I am dealing with a BI-RAD 4b test result. I am amazed that I have come to grips with this ugly scary thing and realized something very important.
When you realize that your life may be much shorter than expected, the enjoyment of moments gets multiplied proportionately. So, I still hope that I get a better result with further testing, but I am not as sad and miserable as I was when I first got this result. I find myself wanting to make someone smile TODAY. I want to make a difference TODAY, right now, as soon as possible. I want to make something bloom, or I want to cook something special or just make the moments matter for myself and others. I just find I take more joy in the things that matter and all things matter a whole lot more except petty negative stuff.
I find myself turning away from the petty gossipers and the mean-spirited or unfair people and situations. I only have time for the good and happy things. I know that many people have faced a life threatening diagnosis and I wonder how they coped or changed. I had a phase of anger and sadness before an acceptance and some joy kicked in .
It almost feels like I am a special guest here, just visiting and therefore no need to be terribly vested in everything except happiness and joy, but I also need to be pleasant and thoughtful and kind. I still do a lot of what I did but the feelings about it is so much deeper. I have the feeling that whatever time I have will just have to be enough. I am not a believer in an after-life, so I just have acceptance and making this life matter. Some people may react differently than I do.
Why should I have to have a diagnosis to realize what really matters. Honestly, I did not, but the depth and intensity of the realization has mutiplied and magnified.
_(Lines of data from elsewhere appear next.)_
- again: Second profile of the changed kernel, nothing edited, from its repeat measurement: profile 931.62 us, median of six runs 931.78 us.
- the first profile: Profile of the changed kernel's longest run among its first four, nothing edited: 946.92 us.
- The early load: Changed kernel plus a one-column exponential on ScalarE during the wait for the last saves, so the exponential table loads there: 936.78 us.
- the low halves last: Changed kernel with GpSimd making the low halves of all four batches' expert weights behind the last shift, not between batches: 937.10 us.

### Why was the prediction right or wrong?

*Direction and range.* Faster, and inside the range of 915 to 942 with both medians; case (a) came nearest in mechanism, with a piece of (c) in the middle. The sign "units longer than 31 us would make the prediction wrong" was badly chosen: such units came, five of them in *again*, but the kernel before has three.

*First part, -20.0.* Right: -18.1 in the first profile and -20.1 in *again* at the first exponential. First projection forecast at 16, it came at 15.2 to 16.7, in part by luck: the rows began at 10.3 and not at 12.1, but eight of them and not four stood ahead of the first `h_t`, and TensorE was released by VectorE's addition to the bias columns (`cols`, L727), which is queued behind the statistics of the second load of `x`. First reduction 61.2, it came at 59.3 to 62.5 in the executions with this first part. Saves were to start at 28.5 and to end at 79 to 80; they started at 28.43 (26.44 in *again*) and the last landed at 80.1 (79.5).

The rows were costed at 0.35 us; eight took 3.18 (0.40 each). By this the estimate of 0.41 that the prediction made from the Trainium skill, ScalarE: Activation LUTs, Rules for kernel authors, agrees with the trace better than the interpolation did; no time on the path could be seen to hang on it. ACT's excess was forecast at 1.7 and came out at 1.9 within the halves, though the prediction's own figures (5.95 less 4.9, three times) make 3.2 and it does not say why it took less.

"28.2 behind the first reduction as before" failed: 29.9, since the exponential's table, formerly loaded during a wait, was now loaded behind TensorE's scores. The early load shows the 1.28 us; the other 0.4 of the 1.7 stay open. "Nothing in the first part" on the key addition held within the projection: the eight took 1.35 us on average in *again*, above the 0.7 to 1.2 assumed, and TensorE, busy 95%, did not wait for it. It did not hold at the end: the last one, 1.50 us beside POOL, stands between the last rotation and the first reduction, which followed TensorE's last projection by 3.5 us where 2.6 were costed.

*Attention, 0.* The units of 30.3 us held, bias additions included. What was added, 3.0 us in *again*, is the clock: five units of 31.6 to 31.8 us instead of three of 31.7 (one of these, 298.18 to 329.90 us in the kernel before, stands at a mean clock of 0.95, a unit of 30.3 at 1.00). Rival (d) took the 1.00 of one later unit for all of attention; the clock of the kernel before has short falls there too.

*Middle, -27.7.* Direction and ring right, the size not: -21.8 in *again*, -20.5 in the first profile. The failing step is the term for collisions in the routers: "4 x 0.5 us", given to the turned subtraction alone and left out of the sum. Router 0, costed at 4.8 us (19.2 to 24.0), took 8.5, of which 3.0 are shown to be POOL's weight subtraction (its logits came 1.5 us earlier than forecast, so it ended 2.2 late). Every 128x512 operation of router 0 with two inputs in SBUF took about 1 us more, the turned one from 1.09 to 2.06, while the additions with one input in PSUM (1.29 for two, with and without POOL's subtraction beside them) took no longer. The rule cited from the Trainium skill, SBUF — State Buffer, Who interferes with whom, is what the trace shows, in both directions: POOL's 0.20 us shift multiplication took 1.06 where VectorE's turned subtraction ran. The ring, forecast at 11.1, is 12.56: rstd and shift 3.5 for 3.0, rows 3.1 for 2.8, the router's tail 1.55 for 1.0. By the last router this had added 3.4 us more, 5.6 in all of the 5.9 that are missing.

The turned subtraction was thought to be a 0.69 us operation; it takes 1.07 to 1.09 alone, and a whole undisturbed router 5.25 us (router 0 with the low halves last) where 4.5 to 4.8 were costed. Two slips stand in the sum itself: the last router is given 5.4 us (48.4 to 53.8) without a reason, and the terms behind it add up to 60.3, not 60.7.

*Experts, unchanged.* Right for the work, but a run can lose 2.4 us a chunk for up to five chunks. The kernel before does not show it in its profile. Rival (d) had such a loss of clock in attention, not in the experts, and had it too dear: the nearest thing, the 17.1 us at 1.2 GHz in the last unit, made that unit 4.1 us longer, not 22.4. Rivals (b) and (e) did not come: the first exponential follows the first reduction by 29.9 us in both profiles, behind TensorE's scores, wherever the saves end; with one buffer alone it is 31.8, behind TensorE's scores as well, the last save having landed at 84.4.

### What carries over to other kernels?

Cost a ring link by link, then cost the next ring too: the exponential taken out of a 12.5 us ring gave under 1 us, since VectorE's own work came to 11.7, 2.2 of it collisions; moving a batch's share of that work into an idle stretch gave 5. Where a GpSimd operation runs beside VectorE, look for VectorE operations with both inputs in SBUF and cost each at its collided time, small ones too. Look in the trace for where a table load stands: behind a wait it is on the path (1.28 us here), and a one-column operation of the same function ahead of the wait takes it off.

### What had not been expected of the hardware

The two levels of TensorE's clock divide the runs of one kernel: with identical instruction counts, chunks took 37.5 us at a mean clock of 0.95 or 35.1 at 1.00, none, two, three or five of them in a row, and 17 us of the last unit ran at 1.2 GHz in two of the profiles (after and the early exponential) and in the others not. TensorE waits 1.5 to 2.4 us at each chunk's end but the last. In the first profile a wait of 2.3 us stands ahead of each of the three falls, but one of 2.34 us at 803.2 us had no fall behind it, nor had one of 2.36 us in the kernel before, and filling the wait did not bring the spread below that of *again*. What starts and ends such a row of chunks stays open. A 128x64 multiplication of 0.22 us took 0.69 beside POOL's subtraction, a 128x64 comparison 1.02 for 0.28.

We all know we are mortal, but we forget it and waste a whole lot of time as though we have time to waste. Whatever my diagnosis and prognosis, I hope I can remember to live focused on the people that I can make happier and just forget the thorny difficult people who want to hurt you when you just want to coexist in peace and harmony.
If you are curious, BI-RAD 4b is a cancer test result that may or may not be conclusive, but the test or threat is not as important as the fact that you can have a positive feeling while living with a life threatening situation. It may take a real scare to get a better focus on what really matters.